If you thought Google’s subscription TV service YouTube TV sounded interesting but you were turned off by the need for a Chromecast to stream your favorite shows to your TV, your ship just came in. An update to the iPhone app for the service has added AirPlay, meaning that you can now stream shows to an Apple TV or another compatible device. YouTube TV costs $35 monthly, and is available in New York City, Los Angeles, Chicago, Philadelphia, and the San Francisco Bay Area. One of the more interesting features of the service is not just that you get to watch live TV from a number of major networks, but there’s no limit on how much space you can use on the service’s cloud-based DVR.
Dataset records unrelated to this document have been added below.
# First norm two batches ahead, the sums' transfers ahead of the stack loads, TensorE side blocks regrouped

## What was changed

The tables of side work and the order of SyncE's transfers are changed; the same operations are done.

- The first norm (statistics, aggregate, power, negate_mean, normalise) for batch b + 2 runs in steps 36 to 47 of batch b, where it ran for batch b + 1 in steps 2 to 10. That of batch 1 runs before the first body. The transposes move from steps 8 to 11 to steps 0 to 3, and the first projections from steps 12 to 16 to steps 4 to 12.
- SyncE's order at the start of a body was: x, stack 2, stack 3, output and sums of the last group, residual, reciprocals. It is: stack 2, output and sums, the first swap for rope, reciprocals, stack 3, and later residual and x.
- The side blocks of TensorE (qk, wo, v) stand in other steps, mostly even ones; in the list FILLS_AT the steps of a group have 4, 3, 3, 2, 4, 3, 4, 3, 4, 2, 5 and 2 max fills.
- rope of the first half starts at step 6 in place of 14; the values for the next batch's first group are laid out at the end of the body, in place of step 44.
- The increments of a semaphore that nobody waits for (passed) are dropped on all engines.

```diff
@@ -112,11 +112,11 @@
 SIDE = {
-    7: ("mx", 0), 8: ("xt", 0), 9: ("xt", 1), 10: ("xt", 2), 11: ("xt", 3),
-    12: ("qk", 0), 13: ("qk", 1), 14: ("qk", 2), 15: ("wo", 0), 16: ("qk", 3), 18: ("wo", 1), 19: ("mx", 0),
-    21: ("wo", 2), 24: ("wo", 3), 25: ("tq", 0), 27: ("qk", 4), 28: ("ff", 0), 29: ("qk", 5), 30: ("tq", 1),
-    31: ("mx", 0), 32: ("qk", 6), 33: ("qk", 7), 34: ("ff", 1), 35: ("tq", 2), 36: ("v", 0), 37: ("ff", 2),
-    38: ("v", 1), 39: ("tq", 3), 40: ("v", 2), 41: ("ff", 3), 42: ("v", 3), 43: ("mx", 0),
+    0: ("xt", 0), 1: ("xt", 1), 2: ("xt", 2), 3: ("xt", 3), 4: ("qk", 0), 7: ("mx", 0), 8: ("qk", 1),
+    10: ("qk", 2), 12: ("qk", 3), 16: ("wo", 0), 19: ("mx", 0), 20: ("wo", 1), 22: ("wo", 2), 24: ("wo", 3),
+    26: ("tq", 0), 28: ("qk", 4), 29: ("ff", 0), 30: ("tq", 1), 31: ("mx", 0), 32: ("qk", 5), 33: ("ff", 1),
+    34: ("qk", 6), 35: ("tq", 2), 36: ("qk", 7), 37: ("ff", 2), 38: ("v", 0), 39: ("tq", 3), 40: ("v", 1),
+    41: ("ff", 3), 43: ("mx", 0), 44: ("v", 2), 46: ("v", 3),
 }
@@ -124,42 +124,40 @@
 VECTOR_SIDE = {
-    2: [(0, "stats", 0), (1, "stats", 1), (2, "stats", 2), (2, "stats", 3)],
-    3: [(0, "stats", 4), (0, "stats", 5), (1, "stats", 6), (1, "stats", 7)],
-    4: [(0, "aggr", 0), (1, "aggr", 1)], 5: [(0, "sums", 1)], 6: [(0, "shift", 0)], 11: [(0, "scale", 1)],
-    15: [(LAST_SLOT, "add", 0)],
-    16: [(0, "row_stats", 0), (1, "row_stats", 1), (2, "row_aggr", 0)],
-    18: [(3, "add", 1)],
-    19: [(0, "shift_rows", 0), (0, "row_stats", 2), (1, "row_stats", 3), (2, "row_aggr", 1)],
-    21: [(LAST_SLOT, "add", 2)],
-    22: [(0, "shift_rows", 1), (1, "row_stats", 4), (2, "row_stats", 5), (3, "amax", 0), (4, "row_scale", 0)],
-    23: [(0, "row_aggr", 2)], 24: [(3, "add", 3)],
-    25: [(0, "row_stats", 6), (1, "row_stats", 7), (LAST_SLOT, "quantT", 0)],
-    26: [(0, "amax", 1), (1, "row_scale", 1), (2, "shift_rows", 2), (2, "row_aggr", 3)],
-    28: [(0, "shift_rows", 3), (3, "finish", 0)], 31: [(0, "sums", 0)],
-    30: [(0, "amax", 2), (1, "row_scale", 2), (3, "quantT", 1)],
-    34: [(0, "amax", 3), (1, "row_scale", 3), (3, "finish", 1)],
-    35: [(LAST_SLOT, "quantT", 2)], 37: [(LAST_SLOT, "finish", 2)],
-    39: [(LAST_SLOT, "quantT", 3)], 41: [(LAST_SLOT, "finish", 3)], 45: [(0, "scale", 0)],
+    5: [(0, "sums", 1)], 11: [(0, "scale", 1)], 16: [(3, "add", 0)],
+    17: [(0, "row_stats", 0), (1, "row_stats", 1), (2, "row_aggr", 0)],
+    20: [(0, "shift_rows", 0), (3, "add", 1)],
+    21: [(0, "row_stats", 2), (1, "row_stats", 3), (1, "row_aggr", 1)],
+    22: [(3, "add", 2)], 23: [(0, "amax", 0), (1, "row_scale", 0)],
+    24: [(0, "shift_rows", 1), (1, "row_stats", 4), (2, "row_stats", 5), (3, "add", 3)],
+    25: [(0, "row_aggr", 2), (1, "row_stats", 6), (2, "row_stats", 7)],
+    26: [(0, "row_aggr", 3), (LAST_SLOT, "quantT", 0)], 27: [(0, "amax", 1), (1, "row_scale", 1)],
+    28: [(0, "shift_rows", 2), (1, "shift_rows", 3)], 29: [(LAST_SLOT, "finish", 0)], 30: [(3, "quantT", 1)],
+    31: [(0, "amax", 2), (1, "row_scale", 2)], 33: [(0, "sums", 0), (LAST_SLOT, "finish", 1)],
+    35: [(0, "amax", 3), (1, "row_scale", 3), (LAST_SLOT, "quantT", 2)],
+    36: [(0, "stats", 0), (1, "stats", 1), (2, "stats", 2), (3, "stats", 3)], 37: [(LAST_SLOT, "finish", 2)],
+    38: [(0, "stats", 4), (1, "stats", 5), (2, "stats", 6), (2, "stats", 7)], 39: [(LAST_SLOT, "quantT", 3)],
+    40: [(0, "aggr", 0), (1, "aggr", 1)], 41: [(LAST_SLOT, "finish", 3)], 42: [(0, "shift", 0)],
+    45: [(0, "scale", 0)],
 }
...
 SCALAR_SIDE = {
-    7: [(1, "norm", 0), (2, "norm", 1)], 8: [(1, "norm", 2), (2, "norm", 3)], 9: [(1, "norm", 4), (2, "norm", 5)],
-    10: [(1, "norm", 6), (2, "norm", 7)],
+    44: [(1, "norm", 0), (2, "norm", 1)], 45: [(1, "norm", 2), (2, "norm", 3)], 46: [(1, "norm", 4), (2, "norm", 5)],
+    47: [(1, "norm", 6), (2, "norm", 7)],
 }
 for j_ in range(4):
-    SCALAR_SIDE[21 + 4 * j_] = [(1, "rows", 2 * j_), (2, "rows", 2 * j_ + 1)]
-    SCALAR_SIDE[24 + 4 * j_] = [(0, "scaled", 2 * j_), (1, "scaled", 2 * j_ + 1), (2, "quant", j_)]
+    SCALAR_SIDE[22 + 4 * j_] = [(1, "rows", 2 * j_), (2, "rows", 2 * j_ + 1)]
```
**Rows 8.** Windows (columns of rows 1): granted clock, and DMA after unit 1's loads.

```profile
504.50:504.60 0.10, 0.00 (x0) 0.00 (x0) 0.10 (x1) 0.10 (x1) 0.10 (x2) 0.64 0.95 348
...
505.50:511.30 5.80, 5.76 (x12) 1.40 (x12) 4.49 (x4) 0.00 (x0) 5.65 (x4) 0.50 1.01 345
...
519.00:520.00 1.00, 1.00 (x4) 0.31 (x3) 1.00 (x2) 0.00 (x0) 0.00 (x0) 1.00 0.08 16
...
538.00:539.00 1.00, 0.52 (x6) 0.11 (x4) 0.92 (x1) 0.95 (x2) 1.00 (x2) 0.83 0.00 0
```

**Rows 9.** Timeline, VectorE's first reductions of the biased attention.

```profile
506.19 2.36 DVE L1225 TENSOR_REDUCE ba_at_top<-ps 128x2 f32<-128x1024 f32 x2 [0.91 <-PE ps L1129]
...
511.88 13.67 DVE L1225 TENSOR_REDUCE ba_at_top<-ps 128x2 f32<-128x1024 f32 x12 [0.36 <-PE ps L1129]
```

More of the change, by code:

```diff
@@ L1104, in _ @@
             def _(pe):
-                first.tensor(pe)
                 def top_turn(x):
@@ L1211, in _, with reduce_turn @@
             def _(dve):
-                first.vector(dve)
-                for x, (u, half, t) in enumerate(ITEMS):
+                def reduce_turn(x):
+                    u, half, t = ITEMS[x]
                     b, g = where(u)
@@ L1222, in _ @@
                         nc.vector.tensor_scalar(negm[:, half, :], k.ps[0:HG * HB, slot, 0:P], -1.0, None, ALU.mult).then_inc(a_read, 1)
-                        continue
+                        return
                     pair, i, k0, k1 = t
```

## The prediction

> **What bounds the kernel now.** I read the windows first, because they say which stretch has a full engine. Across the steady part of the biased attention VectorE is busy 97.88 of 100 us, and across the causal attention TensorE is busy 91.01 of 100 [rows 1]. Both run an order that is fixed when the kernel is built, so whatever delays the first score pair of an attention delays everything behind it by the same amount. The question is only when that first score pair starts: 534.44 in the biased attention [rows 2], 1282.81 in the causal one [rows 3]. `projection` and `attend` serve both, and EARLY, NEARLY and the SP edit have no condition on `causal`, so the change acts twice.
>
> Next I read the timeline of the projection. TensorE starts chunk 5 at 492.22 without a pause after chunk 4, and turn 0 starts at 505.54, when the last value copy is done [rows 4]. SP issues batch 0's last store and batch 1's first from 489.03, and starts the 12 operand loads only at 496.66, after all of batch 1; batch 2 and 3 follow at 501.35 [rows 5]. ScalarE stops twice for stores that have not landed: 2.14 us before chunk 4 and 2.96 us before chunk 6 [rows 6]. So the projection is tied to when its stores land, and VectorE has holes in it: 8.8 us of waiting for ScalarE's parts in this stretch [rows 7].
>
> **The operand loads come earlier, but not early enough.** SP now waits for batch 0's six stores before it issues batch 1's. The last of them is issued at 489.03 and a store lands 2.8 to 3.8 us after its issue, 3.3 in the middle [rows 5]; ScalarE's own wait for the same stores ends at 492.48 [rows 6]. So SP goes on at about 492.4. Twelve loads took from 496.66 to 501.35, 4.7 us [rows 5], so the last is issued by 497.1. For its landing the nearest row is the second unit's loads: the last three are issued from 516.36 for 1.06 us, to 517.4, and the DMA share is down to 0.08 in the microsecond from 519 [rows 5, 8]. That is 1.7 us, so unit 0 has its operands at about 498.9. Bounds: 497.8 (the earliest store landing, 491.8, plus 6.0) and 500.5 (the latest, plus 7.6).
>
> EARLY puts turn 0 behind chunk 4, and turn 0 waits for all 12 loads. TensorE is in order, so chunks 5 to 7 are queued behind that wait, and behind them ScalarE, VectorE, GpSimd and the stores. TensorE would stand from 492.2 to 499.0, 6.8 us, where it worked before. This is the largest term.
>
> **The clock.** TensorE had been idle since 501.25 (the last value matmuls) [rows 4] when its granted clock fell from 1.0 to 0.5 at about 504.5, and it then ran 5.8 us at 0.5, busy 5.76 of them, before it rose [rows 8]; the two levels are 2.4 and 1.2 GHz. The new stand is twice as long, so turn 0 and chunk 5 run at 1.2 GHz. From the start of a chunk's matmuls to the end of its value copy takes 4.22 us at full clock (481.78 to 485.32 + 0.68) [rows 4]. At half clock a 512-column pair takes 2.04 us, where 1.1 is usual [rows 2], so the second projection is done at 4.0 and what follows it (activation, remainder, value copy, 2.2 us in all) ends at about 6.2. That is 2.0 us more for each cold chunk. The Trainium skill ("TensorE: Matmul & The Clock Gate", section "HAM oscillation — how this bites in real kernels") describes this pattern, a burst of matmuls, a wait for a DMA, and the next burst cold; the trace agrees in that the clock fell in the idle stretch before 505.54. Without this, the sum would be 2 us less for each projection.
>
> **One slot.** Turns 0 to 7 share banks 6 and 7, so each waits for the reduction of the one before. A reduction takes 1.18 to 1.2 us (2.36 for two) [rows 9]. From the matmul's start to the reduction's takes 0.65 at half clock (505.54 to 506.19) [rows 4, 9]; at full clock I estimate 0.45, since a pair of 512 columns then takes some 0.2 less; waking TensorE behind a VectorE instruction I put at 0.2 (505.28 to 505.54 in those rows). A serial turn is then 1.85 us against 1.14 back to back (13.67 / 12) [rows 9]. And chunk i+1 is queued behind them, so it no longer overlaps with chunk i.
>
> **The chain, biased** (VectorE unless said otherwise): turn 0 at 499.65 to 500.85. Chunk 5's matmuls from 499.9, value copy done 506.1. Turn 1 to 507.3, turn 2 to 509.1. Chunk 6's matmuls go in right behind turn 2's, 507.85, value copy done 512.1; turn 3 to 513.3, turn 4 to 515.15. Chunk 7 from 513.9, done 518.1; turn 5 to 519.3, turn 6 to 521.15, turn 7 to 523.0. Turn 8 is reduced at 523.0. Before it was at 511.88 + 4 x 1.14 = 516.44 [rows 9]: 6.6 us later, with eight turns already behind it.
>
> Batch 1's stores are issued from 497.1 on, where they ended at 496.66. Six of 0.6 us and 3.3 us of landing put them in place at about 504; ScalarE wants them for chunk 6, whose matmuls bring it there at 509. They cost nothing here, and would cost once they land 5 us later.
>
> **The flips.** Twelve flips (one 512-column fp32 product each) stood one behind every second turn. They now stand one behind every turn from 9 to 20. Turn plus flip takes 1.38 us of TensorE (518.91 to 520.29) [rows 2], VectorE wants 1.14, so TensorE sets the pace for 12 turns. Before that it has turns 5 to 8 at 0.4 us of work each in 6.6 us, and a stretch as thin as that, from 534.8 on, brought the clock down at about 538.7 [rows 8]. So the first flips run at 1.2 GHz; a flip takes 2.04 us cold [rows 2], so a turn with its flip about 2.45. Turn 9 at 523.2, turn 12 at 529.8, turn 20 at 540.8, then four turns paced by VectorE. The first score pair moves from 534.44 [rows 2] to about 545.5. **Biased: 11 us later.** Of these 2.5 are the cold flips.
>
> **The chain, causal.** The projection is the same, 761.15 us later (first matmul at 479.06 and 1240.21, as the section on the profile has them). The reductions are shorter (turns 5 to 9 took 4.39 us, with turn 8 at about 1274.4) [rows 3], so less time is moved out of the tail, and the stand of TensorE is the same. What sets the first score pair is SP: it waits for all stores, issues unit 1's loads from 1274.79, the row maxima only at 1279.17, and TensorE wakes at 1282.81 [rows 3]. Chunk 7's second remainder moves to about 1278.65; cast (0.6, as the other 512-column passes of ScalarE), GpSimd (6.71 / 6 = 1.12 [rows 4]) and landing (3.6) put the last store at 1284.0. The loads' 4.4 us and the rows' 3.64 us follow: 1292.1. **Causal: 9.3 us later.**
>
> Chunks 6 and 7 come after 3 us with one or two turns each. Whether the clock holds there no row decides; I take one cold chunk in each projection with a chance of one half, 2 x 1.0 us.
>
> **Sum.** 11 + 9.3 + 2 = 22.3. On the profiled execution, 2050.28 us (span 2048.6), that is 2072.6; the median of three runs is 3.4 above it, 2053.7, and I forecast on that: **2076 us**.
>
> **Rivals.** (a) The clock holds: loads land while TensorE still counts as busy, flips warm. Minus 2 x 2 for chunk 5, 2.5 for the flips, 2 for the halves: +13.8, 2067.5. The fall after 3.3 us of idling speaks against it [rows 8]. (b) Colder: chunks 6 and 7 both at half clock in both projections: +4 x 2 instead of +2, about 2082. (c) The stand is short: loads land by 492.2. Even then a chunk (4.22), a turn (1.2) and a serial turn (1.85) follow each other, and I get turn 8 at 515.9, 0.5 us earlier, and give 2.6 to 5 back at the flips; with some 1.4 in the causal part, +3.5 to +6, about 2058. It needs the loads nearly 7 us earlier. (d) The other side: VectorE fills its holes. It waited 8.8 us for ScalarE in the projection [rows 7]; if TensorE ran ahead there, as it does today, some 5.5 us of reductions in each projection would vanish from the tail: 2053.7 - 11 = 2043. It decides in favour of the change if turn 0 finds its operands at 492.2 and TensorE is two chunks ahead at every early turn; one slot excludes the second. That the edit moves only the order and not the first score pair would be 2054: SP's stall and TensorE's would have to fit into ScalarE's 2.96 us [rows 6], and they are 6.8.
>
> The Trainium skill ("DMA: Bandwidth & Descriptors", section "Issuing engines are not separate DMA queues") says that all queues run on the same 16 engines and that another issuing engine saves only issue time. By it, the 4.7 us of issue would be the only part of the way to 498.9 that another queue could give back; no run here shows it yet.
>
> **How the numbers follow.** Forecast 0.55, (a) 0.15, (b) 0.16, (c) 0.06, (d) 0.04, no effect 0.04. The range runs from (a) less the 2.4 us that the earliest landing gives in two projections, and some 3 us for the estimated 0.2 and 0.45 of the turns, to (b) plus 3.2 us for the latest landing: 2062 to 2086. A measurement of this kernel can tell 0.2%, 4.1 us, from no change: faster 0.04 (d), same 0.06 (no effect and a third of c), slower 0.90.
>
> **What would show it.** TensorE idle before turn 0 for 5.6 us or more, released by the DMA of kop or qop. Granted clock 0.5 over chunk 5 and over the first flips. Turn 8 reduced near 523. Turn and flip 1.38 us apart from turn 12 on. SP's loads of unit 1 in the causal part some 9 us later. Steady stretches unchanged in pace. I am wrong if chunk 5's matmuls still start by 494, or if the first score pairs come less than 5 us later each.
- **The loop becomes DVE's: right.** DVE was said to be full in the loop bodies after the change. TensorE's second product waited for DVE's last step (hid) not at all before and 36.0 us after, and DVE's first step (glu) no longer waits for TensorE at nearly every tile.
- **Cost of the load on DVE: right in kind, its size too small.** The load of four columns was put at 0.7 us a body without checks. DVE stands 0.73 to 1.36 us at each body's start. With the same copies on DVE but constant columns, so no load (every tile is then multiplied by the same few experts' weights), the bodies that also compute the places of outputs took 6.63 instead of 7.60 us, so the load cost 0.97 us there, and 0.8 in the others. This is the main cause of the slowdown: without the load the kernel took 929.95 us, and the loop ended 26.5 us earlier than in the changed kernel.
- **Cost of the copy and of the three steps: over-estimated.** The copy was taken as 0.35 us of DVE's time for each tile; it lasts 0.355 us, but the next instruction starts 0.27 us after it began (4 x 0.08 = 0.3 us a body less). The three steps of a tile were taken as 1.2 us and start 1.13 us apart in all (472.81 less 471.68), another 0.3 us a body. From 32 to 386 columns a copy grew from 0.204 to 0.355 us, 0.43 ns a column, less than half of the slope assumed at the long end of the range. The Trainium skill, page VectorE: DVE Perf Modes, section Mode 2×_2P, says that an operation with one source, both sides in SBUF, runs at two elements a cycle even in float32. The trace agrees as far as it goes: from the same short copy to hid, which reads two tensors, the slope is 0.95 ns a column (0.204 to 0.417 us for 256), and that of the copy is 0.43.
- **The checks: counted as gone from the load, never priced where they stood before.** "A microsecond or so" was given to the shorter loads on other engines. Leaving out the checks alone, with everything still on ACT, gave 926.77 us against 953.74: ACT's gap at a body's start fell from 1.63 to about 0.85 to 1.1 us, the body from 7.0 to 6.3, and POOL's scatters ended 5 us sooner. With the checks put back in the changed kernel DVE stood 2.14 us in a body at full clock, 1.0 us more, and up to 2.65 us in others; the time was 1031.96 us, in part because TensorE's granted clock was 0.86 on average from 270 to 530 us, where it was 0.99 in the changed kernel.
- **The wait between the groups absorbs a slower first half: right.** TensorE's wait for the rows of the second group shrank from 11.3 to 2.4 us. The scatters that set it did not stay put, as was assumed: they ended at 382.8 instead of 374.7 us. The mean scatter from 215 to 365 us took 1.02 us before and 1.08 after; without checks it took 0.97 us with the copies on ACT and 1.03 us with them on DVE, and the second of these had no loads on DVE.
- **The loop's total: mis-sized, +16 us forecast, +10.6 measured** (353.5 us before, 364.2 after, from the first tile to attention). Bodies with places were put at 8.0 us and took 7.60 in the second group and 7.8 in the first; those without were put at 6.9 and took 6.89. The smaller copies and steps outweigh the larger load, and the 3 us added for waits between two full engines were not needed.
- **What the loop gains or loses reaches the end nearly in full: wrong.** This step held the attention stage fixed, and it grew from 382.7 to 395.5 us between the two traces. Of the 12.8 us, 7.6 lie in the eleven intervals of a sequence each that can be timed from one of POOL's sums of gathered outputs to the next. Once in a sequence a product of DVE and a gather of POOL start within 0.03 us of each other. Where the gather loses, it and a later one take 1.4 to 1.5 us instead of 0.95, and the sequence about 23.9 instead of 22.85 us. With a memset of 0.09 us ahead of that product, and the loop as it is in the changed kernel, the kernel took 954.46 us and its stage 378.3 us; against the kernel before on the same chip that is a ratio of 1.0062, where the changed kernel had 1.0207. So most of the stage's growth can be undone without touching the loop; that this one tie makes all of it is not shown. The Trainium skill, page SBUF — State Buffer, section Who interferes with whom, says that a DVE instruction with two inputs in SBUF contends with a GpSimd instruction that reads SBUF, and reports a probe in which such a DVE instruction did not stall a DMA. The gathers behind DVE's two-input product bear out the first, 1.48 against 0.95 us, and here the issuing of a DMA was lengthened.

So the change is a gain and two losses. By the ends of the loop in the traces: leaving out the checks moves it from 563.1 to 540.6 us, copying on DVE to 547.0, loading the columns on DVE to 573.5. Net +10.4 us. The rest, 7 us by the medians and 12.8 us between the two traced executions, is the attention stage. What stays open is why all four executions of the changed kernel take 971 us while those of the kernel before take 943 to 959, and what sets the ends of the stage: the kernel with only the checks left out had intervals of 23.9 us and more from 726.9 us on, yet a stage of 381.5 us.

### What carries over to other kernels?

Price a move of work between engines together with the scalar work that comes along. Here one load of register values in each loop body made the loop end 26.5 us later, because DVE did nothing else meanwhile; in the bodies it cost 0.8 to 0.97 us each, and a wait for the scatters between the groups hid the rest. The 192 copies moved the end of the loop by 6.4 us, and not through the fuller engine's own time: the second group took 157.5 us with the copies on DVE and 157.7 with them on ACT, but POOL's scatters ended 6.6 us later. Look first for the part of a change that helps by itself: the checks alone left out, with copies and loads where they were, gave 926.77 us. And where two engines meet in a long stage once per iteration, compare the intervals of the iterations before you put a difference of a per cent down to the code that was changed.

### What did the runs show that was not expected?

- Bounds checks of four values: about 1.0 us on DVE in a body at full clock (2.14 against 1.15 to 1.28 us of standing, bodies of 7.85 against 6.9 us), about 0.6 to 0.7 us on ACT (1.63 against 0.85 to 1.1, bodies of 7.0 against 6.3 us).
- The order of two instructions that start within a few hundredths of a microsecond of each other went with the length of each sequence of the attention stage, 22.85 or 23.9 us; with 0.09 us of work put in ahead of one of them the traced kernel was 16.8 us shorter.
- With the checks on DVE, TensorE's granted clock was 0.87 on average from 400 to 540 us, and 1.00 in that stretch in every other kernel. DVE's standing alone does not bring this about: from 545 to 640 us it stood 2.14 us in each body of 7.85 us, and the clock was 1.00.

Users of mobile Safari on the iPhone and iPad have been somewhat cheated of speed for years when it comes to scrolling. Since the first version back in 2007, Safari has used inertia scrolling properties that are somewhat slow in comparison to scrolling in any other app. Apparently, a future Safari update will bring faster scrolling behavior to Safari to bring it more in line to scrolling in the rest of iOS. You can see the difference in scrolling speeds by going to any other app — Mail, for example — and seeing just how speedy scrolling is in all those other apps. When will we see the faster Safari scrolling? Hopefully in iOS 11, which should be announced at WWDC 2017 in just a few weeks.
That’s all for today; I’ll be back tomorrow afternoon with another edition of the AWT News Update.